Note that if Judicial Review and reconsideration are both possible, it is advisable for the worker to file their paperwork for Judicial Review within the 60-day time limit and then apply for reconsideration. This ensures that they will still be able to pursue Judicial Review if their reconsideration is denied.

According to Denton v British Columbia (Workers’ Compensation Appeal Tribunal), 2017 BCCA 40, where an appeal raises constitutional issues, those issues must be raised prior to the JR stage at the British Columbia Supreme Court. Both the Review Division and WCAT have the authority to hear constitutional issues.

D. Access to Files

Under the Freedom of Information and Protection of Privacy Act, RSBC 1996, c 165 (FIPPA), all workers have the right to receive a copy of their file. Employers have the right to obtain a copy of the Board’s file if an appeal is pending or if a decision is made. The Act, however, limits an employer’s ability to use this information in non-employment related issues. An employer, for example, may not use the information contained in the worker’s file for disciplinary purposes.

A worker’s WCB claim file that is disclosed for purposes of an appeal or a Freedom of Information request should contain all of the information pertaining to the Board’s decision, as well as copies of any decisions regarding the claim.

Prior to May 2009, a file was divided into various sections such as Claims, Medical, Accounts, and Memo. Usually, the papers were filed in chronological order. Files are organized differently under the CMS data management system. Now, the preferred method of disclosure is by way of an encrypted .pdf file on a CD. The first disclosure will be a complete copy of the file, not just an update.

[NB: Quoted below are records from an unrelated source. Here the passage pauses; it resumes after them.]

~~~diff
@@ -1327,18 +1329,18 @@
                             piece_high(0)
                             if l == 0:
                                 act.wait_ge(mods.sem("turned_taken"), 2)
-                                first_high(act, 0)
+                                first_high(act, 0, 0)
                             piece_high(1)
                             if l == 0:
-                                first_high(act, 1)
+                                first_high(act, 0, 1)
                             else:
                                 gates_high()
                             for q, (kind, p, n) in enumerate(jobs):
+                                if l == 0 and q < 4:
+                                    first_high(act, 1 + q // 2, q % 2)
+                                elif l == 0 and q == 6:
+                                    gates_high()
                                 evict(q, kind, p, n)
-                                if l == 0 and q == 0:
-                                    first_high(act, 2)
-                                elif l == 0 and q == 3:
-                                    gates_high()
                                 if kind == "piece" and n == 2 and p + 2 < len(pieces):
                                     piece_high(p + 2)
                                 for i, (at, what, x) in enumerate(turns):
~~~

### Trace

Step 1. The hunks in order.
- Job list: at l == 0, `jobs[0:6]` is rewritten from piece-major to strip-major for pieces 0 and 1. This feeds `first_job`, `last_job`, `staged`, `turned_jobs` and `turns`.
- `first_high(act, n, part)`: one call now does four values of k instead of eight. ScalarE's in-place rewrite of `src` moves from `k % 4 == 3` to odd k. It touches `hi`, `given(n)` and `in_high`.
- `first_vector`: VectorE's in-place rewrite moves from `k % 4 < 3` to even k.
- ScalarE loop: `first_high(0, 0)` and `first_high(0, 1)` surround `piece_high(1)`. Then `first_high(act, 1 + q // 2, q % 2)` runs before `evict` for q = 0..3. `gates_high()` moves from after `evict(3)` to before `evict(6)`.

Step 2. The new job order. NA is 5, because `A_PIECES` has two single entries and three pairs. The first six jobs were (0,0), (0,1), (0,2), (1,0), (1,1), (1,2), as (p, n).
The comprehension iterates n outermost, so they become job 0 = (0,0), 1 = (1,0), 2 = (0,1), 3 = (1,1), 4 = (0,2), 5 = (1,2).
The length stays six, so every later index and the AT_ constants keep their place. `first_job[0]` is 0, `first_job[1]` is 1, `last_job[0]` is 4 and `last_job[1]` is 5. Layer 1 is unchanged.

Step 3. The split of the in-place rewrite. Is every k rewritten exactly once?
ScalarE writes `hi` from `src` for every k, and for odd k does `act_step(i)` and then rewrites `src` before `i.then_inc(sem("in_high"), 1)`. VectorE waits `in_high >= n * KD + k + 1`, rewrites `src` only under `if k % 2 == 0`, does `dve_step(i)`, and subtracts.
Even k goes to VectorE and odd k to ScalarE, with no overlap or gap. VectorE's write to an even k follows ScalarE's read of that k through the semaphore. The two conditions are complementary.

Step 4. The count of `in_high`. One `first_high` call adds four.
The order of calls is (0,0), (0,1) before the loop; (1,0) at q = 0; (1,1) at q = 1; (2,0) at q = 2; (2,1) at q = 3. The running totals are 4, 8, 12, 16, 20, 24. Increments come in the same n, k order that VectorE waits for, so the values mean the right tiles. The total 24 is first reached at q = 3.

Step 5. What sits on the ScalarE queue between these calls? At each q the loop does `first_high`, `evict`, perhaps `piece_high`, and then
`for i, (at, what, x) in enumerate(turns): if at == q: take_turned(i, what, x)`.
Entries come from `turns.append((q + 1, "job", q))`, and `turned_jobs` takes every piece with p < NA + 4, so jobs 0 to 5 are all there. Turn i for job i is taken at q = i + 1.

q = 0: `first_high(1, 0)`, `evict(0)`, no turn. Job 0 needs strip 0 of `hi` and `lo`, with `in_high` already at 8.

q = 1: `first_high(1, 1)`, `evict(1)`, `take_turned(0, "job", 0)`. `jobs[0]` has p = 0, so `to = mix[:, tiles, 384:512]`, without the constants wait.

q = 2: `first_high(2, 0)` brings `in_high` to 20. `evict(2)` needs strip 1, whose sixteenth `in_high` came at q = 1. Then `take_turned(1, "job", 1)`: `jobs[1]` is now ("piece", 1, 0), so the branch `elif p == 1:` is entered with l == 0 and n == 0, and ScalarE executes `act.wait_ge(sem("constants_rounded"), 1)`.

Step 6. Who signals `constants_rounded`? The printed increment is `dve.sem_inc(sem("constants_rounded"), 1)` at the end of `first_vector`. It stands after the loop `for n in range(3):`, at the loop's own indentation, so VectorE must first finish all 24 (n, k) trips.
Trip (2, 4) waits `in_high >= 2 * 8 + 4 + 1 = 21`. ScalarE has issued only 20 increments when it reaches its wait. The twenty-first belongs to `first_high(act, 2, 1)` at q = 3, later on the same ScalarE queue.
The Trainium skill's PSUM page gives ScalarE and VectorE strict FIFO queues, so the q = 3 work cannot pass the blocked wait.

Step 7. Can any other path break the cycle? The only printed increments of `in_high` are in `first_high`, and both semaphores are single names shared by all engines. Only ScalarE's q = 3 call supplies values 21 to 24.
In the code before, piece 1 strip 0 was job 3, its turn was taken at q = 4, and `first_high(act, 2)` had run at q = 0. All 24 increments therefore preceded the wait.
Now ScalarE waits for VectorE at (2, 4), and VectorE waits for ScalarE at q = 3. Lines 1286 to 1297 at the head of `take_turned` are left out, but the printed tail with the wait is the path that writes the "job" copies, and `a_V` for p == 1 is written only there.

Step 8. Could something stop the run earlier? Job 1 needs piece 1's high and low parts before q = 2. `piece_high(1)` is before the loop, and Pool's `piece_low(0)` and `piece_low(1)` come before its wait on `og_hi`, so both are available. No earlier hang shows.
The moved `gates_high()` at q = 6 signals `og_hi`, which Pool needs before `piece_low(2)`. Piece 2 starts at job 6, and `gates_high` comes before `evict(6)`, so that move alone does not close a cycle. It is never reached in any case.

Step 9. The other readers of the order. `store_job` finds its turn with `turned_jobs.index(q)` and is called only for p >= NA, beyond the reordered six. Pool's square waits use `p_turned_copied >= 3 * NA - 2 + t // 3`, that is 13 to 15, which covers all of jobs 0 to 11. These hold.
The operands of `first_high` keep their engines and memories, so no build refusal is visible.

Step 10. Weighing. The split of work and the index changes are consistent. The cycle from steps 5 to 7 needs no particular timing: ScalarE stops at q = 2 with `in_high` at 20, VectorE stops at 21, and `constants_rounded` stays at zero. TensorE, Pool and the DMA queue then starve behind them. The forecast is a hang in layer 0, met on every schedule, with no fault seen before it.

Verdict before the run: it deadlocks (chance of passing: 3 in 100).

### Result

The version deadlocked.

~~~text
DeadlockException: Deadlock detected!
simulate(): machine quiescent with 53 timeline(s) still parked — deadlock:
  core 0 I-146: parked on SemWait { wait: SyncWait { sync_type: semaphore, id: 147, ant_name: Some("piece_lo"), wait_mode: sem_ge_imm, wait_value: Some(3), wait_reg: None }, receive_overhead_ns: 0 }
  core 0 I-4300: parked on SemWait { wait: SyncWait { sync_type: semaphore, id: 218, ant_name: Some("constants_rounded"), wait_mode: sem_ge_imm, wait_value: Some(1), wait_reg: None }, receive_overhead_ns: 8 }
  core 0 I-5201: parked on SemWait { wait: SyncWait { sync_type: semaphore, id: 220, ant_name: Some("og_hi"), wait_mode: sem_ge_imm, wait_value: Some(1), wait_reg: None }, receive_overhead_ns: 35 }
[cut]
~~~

Overall, the adoption of electronic (e-file) rather than paper files has reduced administrative delays due to files being in use by other departments at the WCB or WCAT, but it has also decreased the detailed information explaining how decisions were reached, as handwritten notes and other documents are sometimes omitted. A request for disclosure under the FIPPA usually results in a more thorough search for such records and is occasionally advisable in cases where all information is needed. At times, the Board may not disclose all of the relevant evidence in its possession. Some of the missing information may be helpful for appeals, such as the actual observations of the Board’s staff during a functional evaluation, rather than just a final report.